Antibiotic resistance: racing toward a cliff, and it's time to put the brakes on
Posted October 29, 2013
The recent headlines about hospitalizations of people around the country from drug-resistant salmonella linked to Foster Farms chicken is just the latest example of the dangers of growing antibiotic resistance. If we need any further warnings about the antibiotic-resistance crisis we face, we had some last week. Unfortunately, they are also reminders of how we are failing to put the brakes on even as we race towards a cliff.
Last week, PBS Frontline ran a sobering piece, describing the rise of resistant bacteria. On the program, Dr. Arjun Srinivasan, an associate director of the US Centers for Disease Control and Prevention (CDC), warned that we are shifting from a conversation about “’The end of antibiotics?’” to “’The end of antibiotics, period.’” He noted, “Antibiotics were one of [the most], if not the most, transformational discoveries in all of medicine. Infections are something that we struggled to treat for many, many years, for centuries before the advent of antibiotics, and infections were a major cause of death before the advent of antibiotics.” We are now placing the effectiveness of these “miracle drugs” (and therefore our own health) at greater and greater risk.
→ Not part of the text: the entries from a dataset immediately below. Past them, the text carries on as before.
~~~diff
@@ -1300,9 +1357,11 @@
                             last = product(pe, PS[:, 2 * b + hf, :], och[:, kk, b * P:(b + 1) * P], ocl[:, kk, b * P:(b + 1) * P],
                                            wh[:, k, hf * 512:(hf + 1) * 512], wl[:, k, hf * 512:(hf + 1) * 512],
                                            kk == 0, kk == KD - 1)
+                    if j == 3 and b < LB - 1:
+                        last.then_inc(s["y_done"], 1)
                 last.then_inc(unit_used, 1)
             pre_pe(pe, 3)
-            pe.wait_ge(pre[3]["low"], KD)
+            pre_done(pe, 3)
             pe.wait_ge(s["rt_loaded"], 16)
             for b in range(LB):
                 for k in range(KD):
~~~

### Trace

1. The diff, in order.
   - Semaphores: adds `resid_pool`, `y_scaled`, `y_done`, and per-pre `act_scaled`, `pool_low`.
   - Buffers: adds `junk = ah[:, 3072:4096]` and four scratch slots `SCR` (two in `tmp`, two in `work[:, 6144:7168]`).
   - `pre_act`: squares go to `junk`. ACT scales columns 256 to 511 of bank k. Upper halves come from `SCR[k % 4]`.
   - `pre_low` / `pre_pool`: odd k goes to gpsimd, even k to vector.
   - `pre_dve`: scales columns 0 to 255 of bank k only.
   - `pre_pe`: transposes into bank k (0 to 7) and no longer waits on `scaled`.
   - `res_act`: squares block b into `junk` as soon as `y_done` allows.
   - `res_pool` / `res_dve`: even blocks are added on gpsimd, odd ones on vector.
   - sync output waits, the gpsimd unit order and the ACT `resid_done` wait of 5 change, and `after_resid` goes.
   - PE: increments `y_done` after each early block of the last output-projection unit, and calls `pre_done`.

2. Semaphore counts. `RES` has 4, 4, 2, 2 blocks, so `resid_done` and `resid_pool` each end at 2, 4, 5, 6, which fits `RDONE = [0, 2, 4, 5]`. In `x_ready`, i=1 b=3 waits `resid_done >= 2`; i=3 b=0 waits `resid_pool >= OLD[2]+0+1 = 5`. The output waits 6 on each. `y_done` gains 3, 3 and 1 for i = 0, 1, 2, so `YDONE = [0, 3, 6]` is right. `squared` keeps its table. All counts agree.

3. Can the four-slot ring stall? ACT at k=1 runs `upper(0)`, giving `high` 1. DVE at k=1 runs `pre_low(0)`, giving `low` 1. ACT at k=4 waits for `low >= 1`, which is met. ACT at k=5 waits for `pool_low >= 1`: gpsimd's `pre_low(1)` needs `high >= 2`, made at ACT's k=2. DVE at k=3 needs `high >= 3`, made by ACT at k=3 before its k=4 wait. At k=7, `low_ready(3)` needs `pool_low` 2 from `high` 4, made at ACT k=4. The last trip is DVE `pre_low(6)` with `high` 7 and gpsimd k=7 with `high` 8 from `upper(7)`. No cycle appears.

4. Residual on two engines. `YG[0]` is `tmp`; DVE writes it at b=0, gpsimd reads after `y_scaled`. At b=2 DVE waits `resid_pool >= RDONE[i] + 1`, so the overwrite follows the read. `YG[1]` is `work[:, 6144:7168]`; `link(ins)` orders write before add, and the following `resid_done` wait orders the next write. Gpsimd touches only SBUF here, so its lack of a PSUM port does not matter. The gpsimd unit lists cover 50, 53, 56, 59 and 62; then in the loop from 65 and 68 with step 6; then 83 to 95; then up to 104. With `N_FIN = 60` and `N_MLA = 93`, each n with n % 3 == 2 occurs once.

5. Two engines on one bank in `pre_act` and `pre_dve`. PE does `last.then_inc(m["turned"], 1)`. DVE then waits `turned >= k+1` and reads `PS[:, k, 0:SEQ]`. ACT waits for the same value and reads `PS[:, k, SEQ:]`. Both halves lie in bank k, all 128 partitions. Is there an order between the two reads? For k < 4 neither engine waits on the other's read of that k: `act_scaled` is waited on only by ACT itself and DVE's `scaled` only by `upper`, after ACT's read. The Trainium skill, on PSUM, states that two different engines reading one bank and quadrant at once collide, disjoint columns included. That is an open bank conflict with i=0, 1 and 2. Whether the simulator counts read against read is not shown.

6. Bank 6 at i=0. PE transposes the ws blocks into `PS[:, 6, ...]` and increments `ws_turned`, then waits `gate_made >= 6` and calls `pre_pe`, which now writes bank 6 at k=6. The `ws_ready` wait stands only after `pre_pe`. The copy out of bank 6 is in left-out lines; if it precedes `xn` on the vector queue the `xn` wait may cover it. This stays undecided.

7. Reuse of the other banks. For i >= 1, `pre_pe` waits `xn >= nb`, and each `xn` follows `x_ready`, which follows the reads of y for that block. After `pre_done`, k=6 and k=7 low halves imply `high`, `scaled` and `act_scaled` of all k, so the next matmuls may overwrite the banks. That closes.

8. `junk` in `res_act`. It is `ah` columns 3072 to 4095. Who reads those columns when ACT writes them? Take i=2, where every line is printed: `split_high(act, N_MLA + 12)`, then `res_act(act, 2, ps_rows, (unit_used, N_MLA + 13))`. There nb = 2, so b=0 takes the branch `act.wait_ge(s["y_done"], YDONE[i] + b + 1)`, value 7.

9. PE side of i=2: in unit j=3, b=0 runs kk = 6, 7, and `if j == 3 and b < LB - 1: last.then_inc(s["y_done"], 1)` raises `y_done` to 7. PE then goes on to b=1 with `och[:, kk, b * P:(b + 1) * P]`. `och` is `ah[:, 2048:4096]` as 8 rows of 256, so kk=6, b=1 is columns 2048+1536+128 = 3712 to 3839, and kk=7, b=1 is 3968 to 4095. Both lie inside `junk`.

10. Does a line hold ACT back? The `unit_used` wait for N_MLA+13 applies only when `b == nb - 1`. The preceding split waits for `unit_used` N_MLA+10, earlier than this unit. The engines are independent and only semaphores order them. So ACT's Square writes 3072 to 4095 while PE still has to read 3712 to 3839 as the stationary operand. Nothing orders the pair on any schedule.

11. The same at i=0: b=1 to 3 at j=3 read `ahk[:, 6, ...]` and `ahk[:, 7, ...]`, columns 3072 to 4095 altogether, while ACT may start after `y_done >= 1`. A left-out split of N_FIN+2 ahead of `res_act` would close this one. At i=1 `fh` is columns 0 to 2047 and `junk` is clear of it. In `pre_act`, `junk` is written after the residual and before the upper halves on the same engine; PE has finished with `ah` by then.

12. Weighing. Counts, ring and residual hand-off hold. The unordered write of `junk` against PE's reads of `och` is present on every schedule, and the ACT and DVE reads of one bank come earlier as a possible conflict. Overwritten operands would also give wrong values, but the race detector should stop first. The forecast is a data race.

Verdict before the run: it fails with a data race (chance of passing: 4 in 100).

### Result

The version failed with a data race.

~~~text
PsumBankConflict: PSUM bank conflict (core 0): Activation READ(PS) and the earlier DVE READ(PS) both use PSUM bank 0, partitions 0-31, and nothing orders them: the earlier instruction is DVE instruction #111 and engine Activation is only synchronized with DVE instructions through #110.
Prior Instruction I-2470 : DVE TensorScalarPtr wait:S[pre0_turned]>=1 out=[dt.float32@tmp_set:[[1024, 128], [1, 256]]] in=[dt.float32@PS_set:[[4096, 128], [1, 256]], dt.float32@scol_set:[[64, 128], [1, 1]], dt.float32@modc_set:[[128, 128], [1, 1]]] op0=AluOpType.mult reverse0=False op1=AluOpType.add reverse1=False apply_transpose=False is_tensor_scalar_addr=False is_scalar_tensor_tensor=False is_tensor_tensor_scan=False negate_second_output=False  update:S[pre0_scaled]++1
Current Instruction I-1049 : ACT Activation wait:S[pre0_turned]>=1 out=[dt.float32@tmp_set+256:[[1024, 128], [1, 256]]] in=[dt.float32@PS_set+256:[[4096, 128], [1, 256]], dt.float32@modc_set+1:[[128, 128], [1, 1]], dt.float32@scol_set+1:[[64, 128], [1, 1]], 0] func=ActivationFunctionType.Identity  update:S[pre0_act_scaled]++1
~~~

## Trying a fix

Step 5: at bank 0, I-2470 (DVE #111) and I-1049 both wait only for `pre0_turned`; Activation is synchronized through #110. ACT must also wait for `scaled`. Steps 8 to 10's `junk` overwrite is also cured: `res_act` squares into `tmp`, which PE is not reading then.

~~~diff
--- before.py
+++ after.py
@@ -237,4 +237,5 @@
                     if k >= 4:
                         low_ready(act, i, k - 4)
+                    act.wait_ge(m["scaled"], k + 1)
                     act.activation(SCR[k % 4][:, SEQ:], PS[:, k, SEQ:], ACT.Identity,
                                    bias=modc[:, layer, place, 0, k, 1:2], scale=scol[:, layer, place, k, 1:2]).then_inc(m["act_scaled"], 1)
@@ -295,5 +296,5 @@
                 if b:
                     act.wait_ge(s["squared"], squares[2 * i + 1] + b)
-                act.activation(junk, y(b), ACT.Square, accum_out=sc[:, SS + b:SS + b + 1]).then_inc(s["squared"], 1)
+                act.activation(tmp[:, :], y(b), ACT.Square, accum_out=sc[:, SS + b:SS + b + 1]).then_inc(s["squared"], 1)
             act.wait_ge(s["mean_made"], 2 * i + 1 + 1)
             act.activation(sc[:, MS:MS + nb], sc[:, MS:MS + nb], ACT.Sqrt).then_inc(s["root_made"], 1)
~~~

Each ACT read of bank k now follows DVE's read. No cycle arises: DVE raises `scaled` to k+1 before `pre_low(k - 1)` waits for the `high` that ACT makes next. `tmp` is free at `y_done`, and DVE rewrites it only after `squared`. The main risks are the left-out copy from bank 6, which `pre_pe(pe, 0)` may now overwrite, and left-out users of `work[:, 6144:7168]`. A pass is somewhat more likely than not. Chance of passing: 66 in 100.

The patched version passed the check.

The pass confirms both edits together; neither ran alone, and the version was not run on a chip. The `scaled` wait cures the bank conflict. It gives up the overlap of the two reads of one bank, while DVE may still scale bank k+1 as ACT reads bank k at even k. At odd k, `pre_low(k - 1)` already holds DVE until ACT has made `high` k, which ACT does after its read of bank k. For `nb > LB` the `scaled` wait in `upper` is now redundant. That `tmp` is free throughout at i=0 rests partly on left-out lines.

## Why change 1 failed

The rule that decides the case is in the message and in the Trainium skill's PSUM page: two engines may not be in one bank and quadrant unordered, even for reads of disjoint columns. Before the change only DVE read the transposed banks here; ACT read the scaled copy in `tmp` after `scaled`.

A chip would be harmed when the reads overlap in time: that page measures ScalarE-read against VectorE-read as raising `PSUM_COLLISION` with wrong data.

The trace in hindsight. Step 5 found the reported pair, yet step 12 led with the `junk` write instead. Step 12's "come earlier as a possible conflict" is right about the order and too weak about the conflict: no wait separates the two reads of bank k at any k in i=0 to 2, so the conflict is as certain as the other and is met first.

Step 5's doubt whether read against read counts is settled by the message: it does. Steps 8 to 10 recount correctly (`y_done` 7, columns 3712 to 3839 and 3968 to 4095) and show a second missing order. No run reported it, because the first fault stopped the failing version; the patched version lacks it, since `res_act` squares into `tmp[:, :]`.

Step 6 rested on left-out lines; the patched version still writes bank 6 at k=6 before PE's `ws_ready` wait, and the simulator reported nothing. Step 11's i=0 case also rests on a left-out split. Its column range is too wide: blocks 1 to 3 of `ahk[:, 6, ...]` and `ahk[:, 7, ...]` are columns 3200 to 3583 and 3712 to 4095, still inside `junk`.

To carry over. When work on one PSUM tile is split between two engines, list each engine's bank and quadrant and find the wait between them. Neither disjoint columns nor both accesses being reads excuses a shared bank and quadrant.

As Dr. Srinivasan cautions, “The more antibiotics we put into people, we put into the environment, we put into livestock, the more opportunities we create for these bacteria to become resistant.” The CDC released a report recently pointing out that every year, at least 2 million people in the U.S. acquire serious antibiotic resistant bacterial infections, and at least 23,000 people die of those infections, and many more die from conditions caused by complications from those infections. The report implicated both human and agricultural use of antibiotics in the rise of antibiotic-resistant infections.
Unfortunately, while we are making some progress on the human misuse of antibiotics, we are making virtually none on the misuse of antibiotics in livestock agriculture. Livestock use accounts for a gargantuan 80% of US antibiotic sales. And yet, FDA, the agency which regulates livestock antibiotics, has taken little meaningful action in the 35 years since it officially found that the use of antibiotics in the feed of animals fosters antibiotic resistance and poses a risk to human health.
On the same day that the Frontline program aired, an important follow up to a seminal 2008 report by the Pew Commission on Industrial Farm Animal Production underscored the lack of progress. The report from the Johns Hopkins Center for a Livable Future points out that “little progress” has been made to change patterns of antibiotic use in livestock, even with more evidence being added to the already strong body of science linking antibiotic use in livestock to risks to human health.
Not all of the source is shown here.